The Studs also started an annual rivalry with the Humboldt Crabs, a semi-professional team located in Arcata, California, playing the Crabs on their annual California road trip.

==Coaches==
Barry Aden, a member of the National Baseball Congress Hall of Fame, the Grand Forks Tournament Hall of Fame, the National Semi Pro Baseball Hall of Fame, Tacoma Oldtimers Hall of Fame and the Centralia College Sports Hall of Fame, is the General Manager and Head Coach of the Seattle Cheney Studs. In over 34 years of coaching, Aden has compiled a record of 1177 wins, 482 losses and 6 ties.
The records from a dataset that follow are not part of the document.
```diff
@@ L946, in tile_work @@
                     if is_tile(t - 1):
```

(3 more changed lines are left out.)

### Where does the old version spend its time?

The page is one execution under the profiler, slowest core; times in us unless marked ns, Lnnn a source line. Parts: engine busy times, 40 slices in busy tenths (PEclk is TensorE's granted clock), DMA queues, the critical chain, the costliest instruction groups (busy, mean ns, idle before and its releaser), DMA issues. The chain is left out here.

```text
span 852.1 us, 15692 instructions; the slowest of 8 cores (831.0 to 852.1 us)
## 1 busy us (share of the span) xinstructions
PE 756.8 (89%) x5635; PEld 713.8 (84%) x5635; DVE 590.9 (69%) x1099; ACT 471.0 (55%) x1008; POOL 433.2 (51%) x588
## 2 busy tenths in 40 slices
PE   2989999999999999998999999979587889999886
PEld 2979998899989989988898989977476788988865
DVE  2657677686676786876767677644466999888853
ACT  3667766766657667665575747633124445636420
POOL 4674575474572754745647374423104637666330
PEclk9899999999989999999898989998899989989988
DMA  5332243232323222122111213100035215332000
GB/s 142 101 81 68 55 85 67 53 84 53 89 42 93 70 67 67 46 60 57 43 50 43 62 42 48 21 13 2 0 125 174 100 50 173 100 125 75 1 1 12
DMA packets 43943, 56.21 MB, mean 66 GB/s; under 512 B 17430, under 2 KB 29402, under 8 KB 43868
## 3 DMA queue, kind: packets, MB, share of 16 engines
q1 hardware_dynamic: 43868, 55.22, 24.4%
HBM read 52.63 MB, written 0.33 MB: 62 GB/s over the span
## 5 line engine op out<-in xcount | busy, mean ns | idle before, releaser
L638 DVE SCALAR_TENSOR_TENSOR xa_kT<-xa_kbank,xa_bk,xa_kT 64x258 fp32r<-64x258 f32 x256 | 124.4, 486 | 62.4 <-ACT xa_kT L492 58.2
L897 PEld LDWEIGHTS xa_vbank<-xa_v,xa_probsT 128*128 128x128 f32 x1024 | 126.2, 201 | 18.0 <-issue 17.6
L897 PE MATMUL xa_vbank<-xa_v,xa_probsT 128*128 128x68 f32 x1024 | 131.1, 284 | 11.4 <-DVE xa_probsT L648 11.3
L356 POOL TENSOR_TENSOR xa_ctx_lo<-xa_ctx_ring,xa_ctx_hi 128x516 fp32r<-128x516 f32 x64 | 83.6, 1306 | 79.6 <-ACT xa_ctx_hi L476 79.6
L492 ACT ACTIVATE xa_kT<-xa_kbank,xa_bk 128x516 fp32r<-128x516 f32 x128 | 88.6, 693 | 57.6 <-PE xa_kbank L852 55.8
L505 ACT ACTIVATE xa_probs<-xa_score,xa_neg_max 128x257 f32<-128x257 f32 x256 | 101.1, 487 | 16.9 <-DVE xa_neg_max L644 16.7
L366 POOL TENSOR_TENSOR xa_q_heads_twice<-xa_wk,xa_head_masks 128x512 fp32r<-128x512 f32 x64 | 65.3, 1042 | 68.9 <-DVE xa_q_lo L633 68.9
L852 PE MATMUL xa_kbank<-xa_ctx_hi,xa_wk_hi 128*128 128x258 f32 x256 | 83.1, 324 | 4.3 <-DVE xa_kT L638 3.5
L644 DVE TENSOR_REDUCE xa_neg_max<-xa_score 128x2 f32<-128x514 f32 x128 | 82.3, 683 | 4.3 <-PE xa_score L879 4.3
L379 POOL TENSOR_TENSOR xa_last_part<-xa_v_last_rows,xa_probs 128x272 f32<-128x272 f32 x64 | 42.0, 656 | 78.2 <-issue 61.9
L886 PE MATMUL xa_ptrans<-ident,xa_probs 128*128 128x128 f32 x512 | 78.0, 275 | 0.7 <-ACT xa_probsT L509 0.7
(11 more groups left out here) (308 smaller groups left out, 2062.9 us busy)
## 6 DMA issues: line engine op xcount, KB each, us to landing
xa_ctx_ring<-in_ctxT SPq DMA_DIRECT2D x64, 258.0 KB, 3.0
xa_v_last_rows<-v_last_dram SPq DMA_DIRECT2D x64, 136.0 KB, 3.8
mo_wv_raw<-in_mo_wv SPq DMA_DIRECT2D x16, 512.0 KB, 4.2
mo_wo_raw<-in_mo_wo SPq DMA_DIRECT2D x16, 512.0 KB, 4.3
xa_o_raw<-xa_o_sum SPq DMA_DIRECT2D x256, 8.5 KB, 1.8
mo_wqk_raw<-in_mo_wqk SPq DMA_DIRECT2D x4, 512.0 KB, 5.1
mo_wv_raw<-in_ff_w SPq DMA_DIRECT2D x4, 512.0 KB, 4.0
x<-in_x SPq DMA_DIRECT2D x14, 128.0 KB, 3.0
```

He has led the Studs to the NBC World Series 25 times, and to a top 10 finish 15 times, finishing first runner up in 2008, 2010, 2012 and 2014. He also led the Studs to their first ever NBC World Series National Championship in 2013, their second national championship in 2015 and their 3rd National title in 2019. Aden was awarded manager of the year for the team's first-place finish in 2013 and again in 2019.

===Former coaches===
- Mark Dow	1998–2000
- Dan Dow	1995–1997
- Jeff Scanlan	1994
- Barry Aden	1990–1993
- Steve Quealey	1990
- Dave "Scooter" Ellis	1990
- Ken Knutson	1988–1989
- Dave Pascho	1986–1987
- Jim Riley	1985
- Greg McCollum	1981–1984
- Larry Book	1980
- Fred Shull	1976–1979
- Tom Kallas	1975
- Paul Tomlinson	1973–1974
- George Grant	1966–1972
- Ed O'Brien	1961-1965
- Doug McArthur	1957
- Joe Budnick	1954–1960

==Notable alumni==

- Tim Lincecum
- Brent Lillibridge

NBC All-Americans
- Isaiah Afework, outfielder (2024)
- Jonas Kim, designated hitter (2021)
- Charlie Larson, third baseman (2021)
- Henry Cheney, outfielder (MVP 2019)
- Kyle Strash, infielder (2019)
- Zander Clouse, pitcher (2019)
- Jack Pauley, designated hitter (2019)
- Brock Gagliardi, catcher (2019)
- Garrett Breda, catcher (2018, 2012)
- Landon Riker, outfielder (2017)
- Connor Savage, outfielder (2015, MVP 2015)
- Geoff Brown, pitcher (2015)
- Scott Kuzminsky, pitcher (2014, 2011)
- Taylor Thompson, pitcher (2014, 2013, 2010, 2008) *Inducted into the NBC Hall of Fame (2016)
- Eric Peterson, designated hitter (2013)
- David Benson, pitcher (2012, MVP 2013)
- Bobby Tannehill, utility (2012)
- Brady Steiger, designated hitter (2012)
- Derek Jennings, shortstop (2010, 2008)
- Brandon Kuykendall, outfielder (2008)
- Nick Cebula, pitcher (2007, 2005)
- Andre Marshall, outfielder (2006)
- Dan Dimascio, utility (1992)
- Rich Mialovich, third baseman (1992)

==In popular culture==

A Seattle Studs Baseball t-shirt can be seen in a location in The X-Files Game from 1998, which was filmed and set in Seattle.